CPAs are expected to maintain high standards of personal conduct and morality, and to uphold the dignity and honour of the accounting profession. This includes maintaining independence of thought and action, holding client affairs in strict confidence, and continuously striving to improve professional skills. Objectivity is a critical aspect of a CPA's work, as it lends value and credibility to their services. It is important for CPAs to remain impartial and intellectually honest, free from any conflicts of interest that may arise from personal relationships with clients.
In some cases, personal relationships between CPAs and clients may not be discreditable acts in themselves. However, when these relationships lead to questionable ethical behaviour or compromise the CPA's independence and integrity, they can be considered discreditable. For example, in the case of George Bednar, a partner at Ernst & Young LLP, who spent significant amounts of money on travel and entertainment to socialise with a client's CFO and family, the close relationship created a familiarity threat to independence. Bednar's actions were considered egregious and discreditable to the profession.
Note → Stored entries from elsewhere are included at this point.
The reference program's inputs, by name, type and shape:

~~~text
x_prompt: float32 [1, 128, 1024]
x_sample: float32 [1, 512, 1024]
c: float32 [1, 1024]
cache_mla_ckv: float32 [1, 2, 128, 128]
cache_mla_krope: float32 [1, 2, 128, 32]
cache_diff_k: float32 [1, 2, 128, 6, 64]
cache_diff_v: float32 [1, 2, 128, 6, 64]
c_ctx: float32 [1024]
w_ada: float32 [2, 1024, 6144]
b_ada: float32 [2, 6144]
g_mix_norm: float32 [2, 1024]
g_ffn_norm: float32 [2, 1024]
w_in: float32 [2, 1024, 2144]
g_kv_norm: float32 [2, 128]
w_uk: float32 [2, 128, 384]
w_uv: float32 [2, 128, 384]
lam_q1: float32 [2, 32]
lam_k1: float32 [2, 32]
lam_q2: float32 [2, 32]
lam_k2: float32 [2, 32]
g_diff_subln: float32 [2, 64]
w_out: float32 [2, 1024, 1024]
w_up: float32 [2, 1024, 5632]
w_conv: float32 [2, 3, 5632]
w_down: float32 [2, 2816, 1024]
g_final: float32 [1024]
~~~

To avoid engaging in discreditable conduct, CPAs should be diligent in maintaining their independence and objectivity. This includes being aware of potential conflicts of interest and taking steps to resolve them promptly. CPAs should also be cautious when sharing confidential client information and ensure that any knowledge or experience shared during the professional services provided will not be identifiable to a specific client. By prioritising integrity and professionalism, CPAs can navigate personal relationships with clients without compromising their ethical standards.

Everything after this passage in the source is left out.